Britain has had enough of experts
UK visa scheme for prize-winning scientists receives no applications
Exclusive: A fast-track visa route for Nobel prize laureates and other award-winners in science, engineering, the humanities and medicine has failed to attract any applicants
HUMANS 22 November 2021
By
Jason Arunn Murugesu
Kevin Foy/Alamy
Not a single scientist has applied to a UK government visa scheme for Nobel prize laureates and other award winners since its launch six months ago,
New Scientist can reveal. The scheme has come under criticism from scientists and has been described as “a joke”.
In May, the government launched a fast-track visa route for award-winners in the fields of science, engineering, the humanities and medicine who want to work in the UK. This
prestigious prize route makes it easier for some academics to apply for a Global Talent visa – it requires only one application, with no need to meet conditions such as a grant from the UK Research and Innovation funding body or a job offer at a UK organisation.
The number of
prizes that qualify academics for this route currently stands at over 70, and includes the Turing Award, the L’Oréal-UNESCO for Women in Science International Awards, and various gongs awarded by professional or membership bodies both in the UK and elsewhere.
“Winners of these awards have reached the pinnacle of their career and they have so much to offer the UK,” said home secretary Priti Patel when the prestigious prize scheme launched in May. “This is exactly what our new point-based immigration system was designed for – attracting the best and brightest based on the skills and talent they have, not where they’ve come from.”
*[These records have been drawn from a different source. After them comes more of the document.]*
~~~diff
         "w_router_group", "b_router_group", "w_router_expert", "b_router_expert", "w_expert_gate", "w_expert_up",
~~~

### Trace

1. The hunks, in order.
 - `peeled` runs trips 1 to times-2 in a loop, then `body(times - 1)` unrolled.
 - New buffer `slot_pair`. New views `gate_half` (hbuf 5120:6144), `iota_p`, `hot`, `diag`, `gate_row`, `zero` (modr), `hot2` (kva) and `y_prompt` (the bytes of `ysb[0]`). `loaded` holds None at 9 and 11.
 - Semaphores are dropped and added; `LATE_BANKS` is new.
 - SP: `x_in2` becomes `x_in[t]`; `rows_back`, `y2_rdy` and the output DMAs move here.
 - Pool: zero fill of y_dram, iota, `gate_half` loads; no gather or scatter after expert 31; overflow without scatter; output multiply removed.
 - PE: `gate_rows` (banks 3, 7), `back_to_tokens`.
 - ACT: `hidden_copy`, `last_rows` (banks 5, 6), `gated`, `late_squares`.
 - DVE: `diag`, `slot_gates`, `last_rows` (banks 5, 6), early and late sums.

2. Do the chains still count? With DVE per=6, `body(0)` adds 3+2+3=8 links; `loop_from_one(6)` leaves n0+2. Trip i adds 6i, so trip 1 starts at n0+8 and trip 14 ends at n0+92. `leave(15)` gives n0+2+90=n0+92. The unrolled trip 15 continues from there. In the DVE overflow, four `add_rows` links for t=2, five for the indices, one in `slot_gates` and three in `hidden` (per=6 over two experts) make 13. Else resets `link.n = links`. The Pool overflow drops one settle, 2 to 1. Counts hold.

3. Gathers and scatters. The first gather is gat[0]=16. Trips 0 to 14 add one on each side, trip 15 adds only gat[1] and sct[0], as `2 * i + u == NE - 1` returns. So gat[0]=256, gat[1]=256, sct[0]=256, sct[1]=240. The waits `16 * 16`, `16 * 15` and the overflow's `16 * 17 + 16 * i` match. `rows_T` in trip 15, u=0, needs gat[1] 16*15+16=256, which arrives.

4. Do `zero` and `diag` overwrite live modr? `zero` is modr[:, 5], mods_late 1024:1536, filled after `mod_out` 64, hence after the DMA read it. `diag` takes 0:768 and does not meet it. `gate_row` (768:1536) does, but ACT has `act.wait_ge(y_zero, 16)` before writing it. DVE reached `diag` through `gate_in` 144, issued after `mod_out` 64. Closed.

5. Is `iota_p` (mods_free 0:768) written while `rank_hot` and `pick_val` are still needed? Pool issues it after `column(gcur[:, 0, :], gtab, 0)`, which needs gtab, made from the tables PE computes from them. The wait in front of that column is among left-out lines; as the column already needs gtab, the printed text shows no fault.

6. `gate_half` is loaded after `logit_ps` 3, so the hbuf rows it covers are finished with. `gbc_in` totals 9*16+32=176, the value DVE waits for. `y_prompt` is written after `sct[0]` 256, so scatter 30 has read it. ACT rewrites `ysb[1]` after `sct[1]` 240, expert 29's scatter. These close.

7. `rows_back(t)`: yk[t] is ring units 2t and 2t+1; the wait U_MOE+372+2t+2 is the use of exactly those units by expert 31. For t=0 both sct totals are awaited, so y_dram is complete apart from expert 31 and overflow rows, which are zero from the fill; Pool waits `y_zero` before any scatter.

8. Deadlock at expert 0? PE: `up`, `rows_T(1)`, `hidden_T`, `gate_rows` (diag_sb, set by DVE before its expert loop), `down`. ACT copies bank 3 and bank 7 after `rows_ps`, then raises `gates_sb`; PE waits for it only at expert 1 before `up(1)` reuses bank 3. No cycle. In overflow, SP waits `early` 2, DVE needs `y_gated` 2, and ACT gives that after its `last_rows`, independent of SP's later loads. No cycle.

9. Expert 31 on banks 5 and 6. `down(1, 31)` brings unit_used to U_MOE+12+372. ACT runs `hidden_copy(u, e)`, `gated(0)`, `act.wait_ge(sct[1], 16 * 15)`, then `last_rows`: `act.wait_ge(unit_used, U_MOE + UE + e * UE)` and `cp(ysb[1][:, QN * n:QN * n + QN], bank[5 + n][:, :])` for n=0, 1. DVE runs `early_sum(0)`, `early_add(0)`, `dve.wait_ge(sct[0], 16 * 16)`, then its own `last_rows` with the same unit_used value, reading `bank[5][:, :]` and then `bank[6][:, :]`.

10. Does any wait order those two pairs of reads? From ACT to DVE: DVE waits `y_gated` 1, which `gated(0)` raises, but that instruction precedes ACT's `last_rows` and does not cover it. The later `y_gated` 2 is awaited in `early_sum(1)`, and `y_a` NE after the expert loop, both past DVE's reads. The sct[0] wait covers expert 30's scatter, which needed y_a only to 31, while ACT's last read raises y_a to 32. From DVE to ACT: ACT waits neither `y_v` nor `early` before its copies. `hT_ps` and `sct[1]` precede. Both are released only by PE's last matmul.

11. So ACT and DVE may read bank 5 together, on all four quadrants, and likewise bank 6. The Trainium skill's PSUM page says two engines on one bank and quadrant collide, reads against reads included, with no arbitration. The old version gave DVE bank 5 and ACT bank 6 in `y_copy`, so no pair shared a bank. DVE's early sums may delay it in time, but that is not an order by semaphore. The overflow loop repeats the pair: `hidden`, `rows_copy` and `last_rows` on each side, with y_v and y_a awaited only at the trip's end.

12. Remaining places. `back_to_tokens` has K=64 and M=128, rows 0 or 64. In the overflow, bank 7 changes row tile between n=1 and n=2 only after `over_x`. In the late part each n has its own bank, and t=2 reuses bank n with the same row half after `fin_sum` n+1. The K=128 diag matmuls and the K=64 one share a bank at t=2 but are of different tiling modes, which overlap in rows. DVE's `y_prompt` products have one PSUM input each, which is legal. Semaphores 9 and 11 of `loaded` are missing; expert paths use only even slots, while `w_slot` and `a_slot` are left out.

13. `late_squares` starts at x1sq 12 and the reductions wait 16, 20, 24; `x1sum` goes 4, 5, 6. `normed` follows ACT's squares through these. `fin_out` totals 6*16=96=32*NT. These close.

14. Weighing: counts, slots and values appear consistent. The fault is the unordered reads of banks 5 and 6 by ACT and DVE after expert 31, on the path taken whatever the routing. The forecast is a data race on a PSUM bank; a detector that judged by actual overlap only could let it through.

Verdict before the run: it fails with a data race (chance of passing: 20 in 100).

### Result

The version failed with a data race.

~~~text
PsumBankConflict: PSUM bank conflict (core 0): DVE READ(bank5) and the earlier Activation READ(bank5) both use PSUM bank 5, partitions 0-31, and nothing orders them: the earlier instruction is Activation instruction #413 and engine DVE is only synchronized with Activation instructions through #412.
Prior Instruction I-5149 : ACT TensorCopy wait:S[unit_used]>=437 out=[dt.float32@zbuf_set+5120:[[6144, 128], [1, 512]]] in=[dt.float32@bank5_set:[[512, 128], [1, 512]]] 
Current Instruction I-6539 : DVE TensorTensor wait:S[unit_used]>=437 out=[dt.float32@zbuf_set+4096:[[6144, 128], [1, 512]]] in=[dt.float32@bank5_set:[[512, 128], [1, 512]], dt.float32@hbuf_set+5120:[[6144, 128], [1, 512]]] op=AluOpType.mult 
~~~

But a freedom of information request by
New Scientist has revealed that in the six months since the scheme was launched, no one working in science, engineering, the humanities or medicine has actually applied for a visa through this route.
“Chances that a single Nobel or Turing laureate would move to the UK to work are zero for the next decade or so,” says
Andre Geim at the University of Manchester, UK. Geim
won a Nobel prize in 2010 for his work on graphene. “The scheme itself is a joke – it cannot be discussed seriously,” he says. “The government thinks if you pump up UK science with a verbal diarrhea of optimism – it can somehow become a self-fulfilling prophecy.”